_Problem statement_
The data must be returned in full, with no character altered.

Records excerpted from a collection

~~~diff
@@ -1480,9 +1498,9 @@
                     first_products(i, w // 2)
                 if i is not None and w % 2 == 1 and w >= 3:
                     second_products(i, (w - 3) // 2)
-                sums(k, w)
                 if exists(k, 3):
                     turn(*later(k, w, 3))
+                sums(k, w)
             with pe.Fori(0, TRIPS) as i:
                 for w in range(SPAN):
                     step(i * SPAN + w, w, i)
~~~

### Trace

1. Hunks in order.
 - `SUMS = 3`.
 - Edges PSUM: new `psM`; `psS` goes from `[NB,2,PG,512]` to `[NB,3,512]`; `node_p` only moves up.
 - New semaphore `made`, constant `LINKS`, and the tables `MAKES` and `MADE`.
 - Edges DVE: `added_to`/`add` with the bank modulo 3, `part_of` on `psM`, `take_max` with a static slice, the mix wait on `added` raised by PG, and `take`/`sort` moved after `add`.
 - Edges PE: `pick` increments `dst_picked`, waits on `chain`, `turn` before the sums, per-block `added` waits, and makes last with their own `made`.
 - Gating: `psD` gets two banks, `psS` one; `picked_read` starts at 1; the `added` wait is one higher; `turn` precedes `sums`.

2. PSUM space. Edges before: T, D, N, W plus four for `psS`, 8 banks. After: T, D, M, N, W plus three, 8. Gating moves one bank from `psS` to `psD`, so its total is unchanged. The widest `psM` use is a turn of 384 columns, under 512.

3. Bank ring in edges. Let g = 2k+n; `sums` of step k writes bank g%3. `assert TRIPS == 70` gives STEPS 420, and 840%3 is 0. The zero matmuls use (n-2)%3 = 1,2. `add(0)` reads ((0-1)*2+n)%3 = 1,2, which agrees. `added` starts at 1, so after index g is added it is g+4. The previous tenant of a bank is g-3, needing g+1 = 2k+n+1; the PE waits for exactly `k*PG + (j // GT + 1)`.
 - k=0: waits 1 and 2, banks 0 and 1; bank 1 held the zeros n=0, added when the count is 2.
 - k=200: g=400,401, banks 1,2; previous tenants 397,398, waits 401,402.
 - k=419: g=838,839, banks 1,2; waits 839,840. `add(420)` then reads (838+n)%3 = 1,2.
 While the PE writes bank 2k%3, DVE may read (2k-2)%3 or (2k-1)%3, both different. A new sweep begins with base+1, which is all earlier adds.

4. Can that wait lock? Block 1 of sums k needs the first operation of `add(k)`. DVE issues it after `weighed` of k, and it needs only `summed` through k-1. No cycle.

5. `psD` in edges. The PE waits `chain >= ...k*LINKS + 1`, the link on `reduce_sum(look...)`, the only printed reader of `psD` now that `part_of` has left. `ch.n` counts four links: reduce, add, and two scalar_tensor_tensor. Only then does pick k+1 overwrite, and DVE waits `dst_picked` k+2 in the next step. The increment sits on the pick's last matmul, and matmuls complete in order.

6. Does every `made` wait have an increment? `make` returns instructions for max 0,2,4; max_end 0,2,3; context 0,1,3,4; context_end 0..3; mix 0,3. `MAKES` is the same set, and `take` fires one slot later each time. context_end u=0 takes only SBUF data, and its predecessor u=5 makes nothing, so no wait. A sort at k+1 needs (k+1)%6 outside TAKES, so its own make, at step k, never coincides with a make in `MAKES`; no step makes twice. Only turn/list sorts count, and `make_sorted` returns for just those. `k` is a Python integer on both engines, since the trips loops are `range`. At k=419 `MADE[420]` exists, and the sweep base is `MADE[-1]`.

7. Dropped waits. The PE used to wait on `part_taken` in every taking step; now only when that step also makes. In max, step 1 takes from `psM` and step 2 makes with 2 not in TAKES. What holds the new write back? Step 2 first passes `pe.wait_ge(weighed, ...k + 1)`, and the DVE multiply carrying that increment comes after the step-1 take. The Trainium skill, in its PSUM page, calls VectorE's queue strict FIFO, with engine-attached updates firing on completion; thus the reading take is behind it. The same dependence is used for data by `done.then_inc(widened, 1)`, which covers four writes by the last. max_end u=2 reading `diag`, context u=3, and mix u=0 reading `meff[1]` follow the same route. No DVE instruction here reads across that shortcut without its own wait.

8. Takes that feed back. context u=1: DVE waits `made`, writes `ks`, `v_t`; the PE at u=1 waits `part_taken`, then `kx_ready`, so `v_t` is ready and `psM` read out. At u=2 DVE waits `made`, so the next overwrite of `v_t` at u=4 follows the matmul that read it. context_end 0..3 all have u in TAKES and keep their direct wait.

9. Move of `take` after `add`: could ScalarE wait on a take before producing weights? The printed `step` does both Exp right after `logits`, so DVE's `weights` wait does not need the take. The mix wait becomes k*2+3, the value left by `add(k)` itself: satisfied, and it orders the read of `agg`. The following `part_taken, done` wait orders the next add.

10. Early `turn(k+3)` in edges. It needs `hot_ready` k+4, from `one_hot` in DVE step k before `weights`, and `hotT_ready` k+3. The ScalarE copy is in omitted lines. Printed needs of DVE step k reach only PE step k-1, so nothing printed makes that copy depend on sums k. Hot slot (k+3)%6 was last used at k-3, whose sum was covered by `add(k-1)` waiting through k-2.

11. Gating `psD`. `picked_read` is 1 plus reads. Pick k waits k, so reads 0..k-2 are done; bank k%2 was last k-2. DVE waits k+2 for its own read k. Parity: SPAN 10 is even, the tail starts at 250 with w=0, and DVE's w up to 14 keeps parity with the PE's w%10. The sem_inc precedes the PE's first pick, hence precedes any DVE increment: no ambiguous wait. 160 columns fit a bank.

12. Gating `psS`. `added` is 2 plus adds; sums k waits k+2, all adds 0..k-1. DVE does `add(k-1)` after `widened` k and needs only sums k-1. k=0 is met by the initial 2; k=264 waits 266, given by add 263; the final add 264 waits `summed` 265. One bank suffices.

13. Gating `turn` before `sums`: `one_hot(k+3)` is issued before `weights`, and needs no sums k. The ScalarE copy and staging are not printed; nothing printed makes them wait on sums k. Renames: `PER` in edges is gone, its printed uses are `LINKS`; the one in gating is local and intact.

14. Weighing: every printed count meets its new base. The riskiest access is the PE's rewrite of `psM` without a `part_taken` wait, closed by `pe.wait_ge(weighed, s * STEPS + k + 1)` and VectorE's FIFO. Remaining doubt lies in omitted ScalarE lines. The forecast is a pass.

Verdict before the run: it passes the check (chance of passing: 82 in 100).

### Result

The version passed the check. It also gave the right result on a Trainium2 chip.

_Exercise solution_
~~~diff
@@ -1480,9 +1498,9 @@
                     first_products(i, w // 2)
                 if i is not None and w % 2 == 1 and w >= 3:
                     second_products(i, (w - 3) // 2)
-                sums(k, w)
                 if exists(k, 3):
                     turn(*later(k, w, 3))
+                sums(k, w)
             with pe.Fori(0, TRIPS) as i:
                 for w in range(SPAN):
                     step(i * SPAN + w, w, i)
~~~

### Trace

1. Hunks in order.
 - `SUMS = 3`.
 - Edges PSUM: new `psM`; `psS` goes from `[NB,2,PG,512]` to `[NB,3,512]`; `node_p` only moves up.
 - New semaphore `made`, constant `LINKS`, and the tables `MAKES` and `MADE`.
 - Edges DVE: `added_to`/`add` with the bank modulo 3, `part_of` on `psM`, `take_max` with a static slice, the mix wait on `added` raised by PG, and `take`/`sort` moved after `add`.
 - Edges PE: `pick` increments `dst_picked`, waits on `chain`, `turn` before the sums, per-block `added` waits, and makes last with their own `made`.
 - Gating: `psD` gets two banks, `psS` one; `picked_read` starts at 1; the `added` wait is one higher; `turn` precedes `sums`.

2. PSUM space. Edges before: T, D, N, W plus four for `psS`, 8 banks. After: T, D, M, N, W plus three, 8. Gating moves one bank from `psS` to `psD`, so its total is unchanged. The widest `psM` use is a turn of 384 columns, under 512.

3. Bank ring in edges. Let g = 2k+n; `sums` of step k writes bank g%3. `assert TRIPS == 70` gives STEPS 420, and 840%3 is 0. The zero matmuls use (n-2)%3 = 1,2. `add(0)` reads ((0-1)*2+n)%3 = 1,2, which agrees. `added` starts at 1, so after index g is added it is g+4. The previous tenant of a bank is g-3, needing g+1 = 2k+n+1; the PE waits for exactly `k*PG + (j // GT + 1)`.
 - k=0: waits 1 and 2, banks 0 and 1; bank 1 held the zeros n=0, added when the count is 2.
 - k=200: g=400,401, banks 1,2; previous tenants 397,398, waits 401,402.
 - k=419: g=838,839, banks 1,2; waits 839,840. `add(420)` then reads (838+n)%3 = 1,2.
 While the PE writes bank 2k%3, DVE may read (2k-2)%3 or (2k-1)%3, both different. A new sweep begins with base+1, which is all earlier adds.

4. Can that wait lock? Block 1 of sums k needs the first operation of `add(k)`. DVE issues it after `weighed` of k, and it needs only `summed` through k-1. No cycle.

5. `psD` in edges. The PE waits `chain >= ...k*LINKS + 1`, the link on `reduce_sum(look...)`, the only printed reader of `psD` now that `part_of` has left. `ch.n` counts four links: reduce, add, and two scalar_tensor_tensor. Only then does pick k+1 overwrite, and DVE waits `dst_picked` k+2 in the next step. The increment sits on the pick's last matmul, and matmuls complete in order.

6. Does every `made` wait have an increment? `make` returns instructions for max 0,2,4; max_end 0,2,3; context 0,1,3,4; context_end 0..3; mix 0,3. `MAKES` is the same set, and `take` fires one slot later each time. context_end u=0 takes only SBUF data, and its predecessor u=5 makes nothing, so no wait. A sort at k+1 needs (k+1)%6 outside TAKES, so its own make, at step k, never coincides with a make in `MAKES`; no step makes twice. Only turn/list sorts count, and `make_sorted` returns for just those. `k` is a Python integer on both engines, since the trips loops are `range`. At k=419 `MADE[420]` exists, and the sweep base is `MADE[-1]`.

7. Dropped waits. The PE used to wait on `part_taken` in every taking step; now only when that step also makes. In max, step 1 takes from `psM` and step 2 makes with 2 not in TAKES. What holds the new write back? Step 2 first passes `pe.wait_ge(weighed, ...k + 1)`, and the DVE multiply carrying that increment comes after the step-1 take. The Trainium skill, in its PSUM page, calls VectorE's queue strict FIFO, with engine-attached updates firing on completion; thus the reading take is behind it. The same dependence is used for data by `done.then_inc(widened, 1)`, which covers four writes by the last. max_end u=2 reading `diag`, context u=3, and mix u=0 reading `meff[1]` follow the same route. No DVE instruction here reads across that shortcut without its own wait.

8. Takes that feed back. context u=1: DVE waits `made`, writes `ks`, `v_t`; the PE at u=1 waits `part_taken`, then `kx_ready`, so `v_t` is ready and `psM` read out. At u=2 DVE waits `made`, so the next overwrite of `v_t` at u=4 follows the matmul that read it. context_end 0..3 all have u in TAKES and keep their direct wait.

9. Move of `take` after `add`: could ScalarE wait on a take before producing weights? The printed `step` does both Exp right after `logits`, so DVE's `weights` wait does not need the take. The mix wait becomes k*2+3, the value left by `add(k)` itself: satisfied, and it orders the read of `agg`. The following `part_taken, done` wait orders the next add.

10. Early `turn(k+3)` in edges. It needs `hot_ready` k+4, from `one_hot` in DVE step k before `weights`, and `hotT_ready` k+3. The ScalarE copy is in omitted lines. Printed needs of DVE step k reach only PE step k-1, so nothing printed makes that copy depend on sums k. Hot slot (k+3)%6 was last used at k-3, whose sum was covered by `add(k-1)` waiting through k-2.

11. Gating `psD`. `picked_read` is 1 plus reads. Pick k waits k, so reads 0..k-2 are done; bank k%2 was last k-2. DVE waits k+2 for its own read k. Parity: SPAN 10 is even, the tail starts at 250 with w=0, and DVE's w up to 14 keeps parity with the PE's w%10. The sem_inc precedes the PE's first pick, hence precedes any DVE increment: no ambiguous wait. 160 columns fit a bank.

12. Gating `psS`. `added` is 2 plus adds; sums k waits k+2, all adds 0..k-1. DVE does `add(k-1)` after `widened` k and needs only sums k-1. k=0 is met by the initial 2; k=264 waits 266, given by add 263; the final add 264 waits `summed` 265. One bank suffices.

13. Gating `turn` before `sums`: `one_hot(k+3)` is issued before `weights`, and needs no sums k. The ScalarE copy and staging are not printed; nothing printed makes them wait on sums k. Renames: `PER` in edges is gone, its printed uses are `LINKS`; the one in gating is local and intact.

14. Weighing: every printed count meets its new base. The riskiest access is the PE's rewrite of `psM` without a `part_taken` wait, closed by `pe.wait_ge(weighed, s * STEPS + k + 1)` and VectorE's FIFO. Remaining doubt lies in omitted ScalarE lines. The forecast is a pass.

Verdict before the run: it passes the check (chance of passing: 82 in 100).

### Result

The version passed the check. It also gave the right result on a Trainium2 chip.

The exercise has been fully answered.